Above, Kim David Smith in Tiergarten. Photo by Kevin Condon.

April 17, 2024

“Yessssss…you may applaud,” winked Kim David Smith, following his breathless opening set as Master of Ceremonies of Tiergarten, the monumental, immersive cabaret experience being staged in The Great Hall under the Church of St. Mary on the Lower East Side. One of the strongest entries in Carnegie Hall’s season-long festival examining the Weimar Republic, Tiergarten is a spectacular convergence of art and entertainment.

Created, written, and directed by Andrew Ousley, visionary producer and founder of Death of Classical, Tiergarten takes its name from the large, historic park in Berlin, the “Garden of Beasts,” and transports the audience from cabaret tables with bottles of bubbly to a 1920s Berlin speakeasy. Ousley has devised an epic journey through the human experience, in the form of a flowing evening of delightful music, dance, and visual art, that is by turns amusing, moving, raucous, and provocative.

Kim David Smith is perfectly tailored (and beautifully costumed by Everyday Fay and New York Vintage) for the role. One of today’s most celebrated cabaret performers, known for such appearances as A Wery Weimar Christmas at Club Cumming, Smith is charismatic and captivating.

Drawing inspiration from sources such as Kander & Ebb’s musical Cabaret (a revival of which recently began previews on Broadway), burlesque, Cirque du Soleil, and immersive Sleep No More-like installations, Tiergarten is a delectable feast. Choreography by Liana Zhen-ai and Dylan Contreras, artful burlesque by Pearls Daily, shadow poetry by Foreshadow Puppetry, moody lighting by Abigail Hoke-Brady are situated in dark, cavernous nightclub vibes. Set design is by Claire Caverly.

Photo by Kevin Condon.

The glue around which all of this coalesces is the band, The Grand Street Stompers, playing wryly smart arrangements by trumpeter Gordon Au and trombonist Matt Musselman. A tight rhythm section of piano, guitar (and some crisp and spirited banjo playing), upright bass, and drums anchors a charming combo of winds and a violin, for a versatile color palette that grooved and soared.
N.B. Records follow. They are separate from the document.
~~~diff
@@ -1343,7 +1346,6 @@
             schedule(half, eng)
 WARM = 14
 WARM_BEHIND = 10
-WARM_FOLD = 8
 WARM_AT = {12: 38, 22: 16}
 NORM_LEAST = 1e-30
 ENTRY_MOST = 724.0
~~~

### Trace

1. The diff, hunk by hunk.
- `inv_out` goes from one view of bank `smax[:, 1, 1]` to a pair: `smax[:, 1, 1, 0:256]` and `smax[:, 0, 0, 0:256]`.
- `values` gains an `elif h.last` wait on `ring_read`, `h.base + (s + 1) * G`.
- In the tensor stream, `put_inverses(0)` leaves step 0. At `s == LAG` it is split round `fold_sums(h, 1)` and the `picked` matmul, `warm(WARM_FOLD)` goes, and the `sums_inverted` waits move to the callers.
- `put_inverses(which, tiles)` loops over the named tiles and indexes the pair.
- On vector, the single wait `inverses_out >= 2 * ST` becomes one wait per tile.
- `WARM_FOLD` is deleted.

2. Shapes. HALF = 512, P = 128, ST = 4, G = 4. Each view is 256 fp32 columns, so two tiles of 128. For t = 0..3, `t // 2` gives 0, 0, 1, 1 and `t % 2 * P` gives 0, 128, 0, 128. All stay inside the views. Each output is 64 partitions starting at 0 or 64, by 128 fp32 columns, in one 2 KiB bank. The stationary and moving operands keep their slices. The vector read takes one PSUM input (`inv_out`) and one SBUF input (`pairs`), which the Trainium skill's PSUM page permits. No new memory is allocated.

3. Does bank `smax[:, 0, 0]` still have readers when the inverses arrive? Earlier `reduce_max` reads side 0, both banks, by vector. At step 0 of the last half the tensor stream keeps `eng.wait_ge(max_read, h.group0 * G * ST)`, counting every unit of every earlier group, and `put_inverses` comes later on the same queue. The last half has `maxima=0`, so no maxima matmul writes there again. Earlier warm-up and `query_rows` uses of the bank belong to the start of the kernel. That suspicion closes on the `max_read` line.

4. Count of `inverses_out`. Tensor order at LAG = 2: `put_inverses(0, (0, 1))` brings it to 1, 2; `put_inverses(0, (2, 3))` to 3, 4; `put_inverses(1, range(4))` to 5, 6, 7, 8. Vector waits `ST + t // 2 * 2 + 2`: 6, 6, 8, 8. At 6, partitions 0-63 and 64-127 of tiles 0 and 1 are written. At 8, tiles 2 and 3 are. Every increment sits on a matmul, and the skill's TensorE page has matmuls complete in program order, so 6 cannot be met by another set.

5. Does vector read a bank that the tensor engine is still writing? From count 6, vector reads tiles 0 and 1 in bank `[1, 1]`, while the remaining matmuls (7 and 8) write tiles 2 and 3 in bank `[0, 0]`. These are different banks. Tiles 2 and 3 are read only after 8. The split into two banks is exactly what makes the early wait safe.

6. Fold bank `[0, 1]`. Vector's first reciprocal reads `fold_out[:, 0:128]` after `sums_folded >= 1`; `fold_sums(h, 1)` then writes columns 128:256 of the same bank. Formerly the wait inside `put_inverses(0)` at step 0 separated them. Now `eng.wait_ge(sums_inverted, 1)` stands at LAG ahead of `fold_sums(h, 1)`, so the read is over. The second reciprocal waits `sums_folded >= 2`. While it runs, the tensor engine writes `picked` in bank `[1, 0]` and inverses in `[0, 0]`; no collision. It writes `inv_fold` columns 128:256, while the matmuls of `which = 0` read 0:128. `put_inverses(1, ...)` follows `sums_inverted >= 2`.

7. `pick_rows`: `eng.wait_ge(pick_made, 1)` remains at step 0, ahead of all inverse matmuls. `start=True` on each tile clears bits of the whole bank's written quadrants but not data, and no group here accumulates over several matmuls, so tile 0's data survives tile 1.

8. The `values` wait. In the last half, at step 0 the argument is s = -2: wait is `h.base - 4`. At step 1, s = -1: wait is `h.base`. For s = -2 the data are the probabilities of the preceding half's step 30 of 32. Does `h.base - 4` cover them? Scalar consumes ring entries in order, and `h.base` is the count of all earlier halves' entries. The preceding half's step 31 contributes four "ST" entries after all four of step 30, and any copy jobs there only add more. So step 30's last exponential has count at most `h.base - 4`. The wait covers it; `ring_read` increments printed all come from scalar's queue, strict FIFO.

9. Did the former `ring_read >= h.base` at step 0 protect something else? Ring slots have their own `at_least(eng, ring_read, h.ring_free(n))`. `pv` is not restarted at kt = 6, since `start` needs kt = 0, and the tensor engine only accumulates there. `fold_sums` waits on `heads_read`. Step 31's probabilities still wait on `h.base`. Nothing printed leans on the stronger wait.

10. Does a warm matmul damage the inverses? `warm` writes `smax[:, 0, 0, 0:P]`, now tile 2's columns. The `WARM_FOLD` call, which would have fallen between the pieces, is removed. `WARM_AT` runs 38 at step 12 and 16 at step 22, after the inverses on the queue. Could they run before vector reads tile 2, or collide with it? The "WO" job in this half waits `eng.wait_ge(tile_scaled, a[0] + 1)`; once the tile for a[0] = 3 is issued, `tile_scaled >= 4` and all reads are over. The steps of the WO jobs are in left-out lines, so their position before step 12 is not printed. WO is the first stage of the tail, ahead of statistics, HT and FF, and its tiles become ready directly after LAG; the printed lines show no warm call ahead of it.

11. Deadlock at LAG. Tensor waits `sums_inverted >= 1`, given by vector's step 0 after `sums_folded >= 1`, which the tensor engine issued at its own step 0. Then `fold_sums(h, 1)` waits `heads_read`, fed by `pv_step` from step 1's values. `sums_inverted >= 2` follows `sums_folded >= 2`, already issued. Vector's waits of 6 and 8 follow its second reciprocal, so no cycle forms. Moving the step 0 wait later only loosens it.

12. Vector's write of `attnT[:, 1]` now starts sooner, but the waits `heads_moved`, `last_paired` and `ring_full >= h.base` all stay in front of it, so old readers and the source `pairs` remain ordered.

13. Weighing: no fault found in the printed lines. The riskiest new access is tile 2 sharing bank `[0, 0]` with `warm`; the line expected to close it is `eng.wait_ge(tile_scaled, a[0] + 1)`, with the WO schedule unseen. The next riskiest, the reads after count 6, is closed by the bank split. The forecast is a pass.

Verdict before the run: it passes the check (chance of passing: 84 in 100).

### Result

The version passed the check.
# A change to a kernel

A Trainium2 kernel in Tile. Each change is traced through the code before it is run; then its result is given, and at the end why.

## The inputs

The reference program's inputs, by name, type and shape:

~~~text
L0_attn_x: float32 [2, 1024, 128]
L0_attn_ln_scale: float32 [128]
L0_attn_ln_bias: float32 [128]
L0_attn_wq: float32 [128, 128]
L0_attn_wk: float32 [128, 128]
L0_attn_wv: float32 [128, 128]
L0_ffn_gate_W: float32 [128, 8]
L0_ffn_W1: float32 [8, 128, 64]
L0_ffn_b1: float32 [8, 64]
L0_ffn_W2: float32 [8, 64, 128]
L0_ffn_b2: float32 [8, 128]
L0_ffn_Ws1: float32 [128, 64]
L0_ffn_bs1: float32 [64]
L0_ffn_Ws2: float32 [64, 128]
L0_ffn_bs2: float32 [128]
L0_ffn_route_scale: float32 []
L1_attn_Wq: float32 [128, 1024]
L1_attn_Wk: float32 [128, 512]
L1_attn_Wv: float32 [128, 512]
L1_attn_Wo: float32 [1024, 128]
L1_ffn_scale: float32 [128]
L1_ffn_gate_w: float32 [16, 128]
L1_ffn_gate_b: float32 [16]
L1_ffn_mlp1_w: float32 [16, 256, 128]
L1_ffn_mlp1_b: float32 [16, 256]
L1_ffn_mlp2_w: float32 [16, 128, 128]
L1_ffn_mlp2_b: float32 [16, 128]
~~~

Smith’s voice is equal parts sugar and acid to taste, but a terrific assortment of singers — Luke Elmer, Amara Granderson, Ariadne Greif, Melina Jaharis, and Aaron Reeder — fleshed out the eclectic musical program, which veered from a bluegrass-folk take on Vivaldi’s La Folia to a Kurt Weill-esque “Time Warp” (from The Rocky Horror Picture Show). Smith’s witty repartee time-warps us from Weimar Berlin to World War I; the American Revolution; Protestant Reformation; Salem Witch Trials; Fall of the Roman Empire; and 33 AD. Weill, his music basically defining the genre, is featured with “Pirate Jenny,” “Alabama Song,” and “Lost in the Stars,” balanced with cabaret songs of Marlene Dietrich and a devastating “Strange Fruit,” as well as Renaissance vocal music (Byrd and Monteverdi — beautifully sung) and Kylie Minogue.

The audience was transported, through musical brilliance, seemingly tossed off as if on a nightly basis, and in the evening’s surprising visual twists and emotional resonance and depth. Tiergarten should become a regular fixture on the New York scene.